Je sais pas combien de temps je reste devant le bâtiment à réfléchir comme un débile, mais je me mets en marche dès que je me rend compte que je me suis perdu dans mes pensées.

Putain et ce qui m'emmerde le plus dans cette histoire, c'est que je crois que je commence à bien l'aimer l'autre. 

Y'a qu'à voir la réaction que j'ai eu face à celle qu'elle a désigné comme sa mère. Ça s'est passé trop vite pour que je comprenne quoi que ce soit, mais depuis qu'Anaïs a disparu dans la cage d'escaliers je suis ultra vénère.

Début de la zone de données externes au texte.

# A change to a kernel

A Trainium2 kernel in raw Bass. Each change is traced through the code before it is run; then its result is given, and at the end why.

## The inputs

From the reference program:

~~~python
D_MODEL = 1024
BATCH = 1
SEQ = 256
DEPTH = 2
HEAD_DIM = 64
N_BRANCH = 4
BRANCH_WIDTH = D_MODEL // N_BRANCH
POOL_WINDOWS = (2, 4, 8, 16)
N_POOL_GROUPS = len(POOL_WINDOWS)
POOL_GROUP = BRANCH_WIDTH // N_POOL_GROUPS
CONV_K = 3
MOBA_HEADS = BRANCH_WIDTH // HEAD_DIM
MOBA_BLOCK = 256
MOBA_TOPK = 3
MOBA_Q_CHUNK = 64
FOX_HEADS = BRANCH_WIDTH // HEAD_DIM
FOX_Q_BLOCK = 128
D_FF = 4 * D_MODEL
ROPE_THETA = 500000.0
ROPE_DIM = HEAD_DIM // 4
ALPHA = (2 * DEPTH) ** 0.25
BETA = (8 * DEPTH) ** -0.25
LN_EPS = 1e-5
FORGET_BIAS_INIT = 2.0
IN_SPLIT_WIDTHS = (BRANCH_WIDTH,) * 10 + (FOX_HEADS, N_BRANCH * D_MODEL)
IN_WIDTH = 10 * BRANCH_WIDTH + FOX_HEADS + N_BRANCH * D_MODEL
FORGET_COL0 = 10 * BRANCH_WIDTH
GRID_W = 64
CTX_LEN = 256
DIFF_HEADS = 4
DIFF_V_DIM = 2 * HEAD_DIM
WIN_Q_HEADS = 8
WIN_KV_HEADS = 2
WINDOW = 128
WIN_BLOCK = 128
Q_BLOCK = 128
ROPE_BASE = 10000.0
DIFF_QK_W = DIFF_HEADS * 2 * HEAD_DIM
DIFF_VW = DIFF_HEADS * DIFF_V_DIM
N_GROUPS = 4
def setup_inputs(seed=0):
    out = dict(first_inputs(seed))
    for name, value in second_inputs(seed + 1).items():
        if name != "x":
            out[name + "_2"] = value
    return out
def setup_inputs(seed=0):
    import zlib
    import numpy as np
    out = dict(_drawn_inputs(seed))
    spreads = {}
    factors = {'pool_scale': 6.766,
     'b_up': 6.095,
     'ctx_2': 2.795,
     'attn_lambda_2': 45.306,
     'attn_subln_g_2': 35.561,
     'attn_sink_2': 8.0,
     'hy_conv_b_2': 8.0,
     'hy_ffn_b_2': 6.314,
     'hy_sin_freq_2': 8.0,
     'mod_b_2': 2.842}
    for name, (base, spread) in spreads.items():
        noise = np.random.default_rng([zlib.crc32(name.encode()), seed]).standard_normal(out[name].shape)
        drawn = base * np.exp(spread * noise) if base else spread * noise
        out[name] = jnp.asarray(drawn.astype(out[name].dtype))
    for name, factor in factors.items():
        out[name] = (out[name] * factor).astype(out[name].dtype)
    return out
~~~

Et je suis pas seulement vénère parce qu'elle s'est barrée sans me donner de véritable explication.

Nan, je suis vénère parce qu'après cette après-midi, je sens que je commence à l'apprécier un peu plus, et j'ai pas du tout aimé la voir en galère face à la femme.

Et comme je sens que j'arriverai pas à me calmer avant de rentrer chez moi et que j'ai peur de péter un câble au moindre truc que pourraient faire mes darons, mon frère ou ma sœur, je décide de me poser sur un muret pour me rouler un spliff.

Putain mais elle vit avec qui du coup ? Son daron ? Un grand frère ou une grande sœur ? Un oncle ou une tante ?

De toute façon elle peut pas vivre seule, elle serait déjà à la ddas sinon. Surtout que les profs ont pas l'air de lui reprocher ses absences répétées, et j'ai pas l'impression qu'elle ai eu des problèmes avec l'administration du lycée.

Mon spliff roulé en deuspi, je continue de marcher en cogitant.

Et elle a vraiment quinze piges d'écart avec son frère ? 

Remarque, ma daronne a vingt-deux ans d'écart avec Zoé...

Mais je sais pas, je peux pas m'empêcher de penser qu'il y a un truc qui tourne pas rond. Je la sens pas cette histoire.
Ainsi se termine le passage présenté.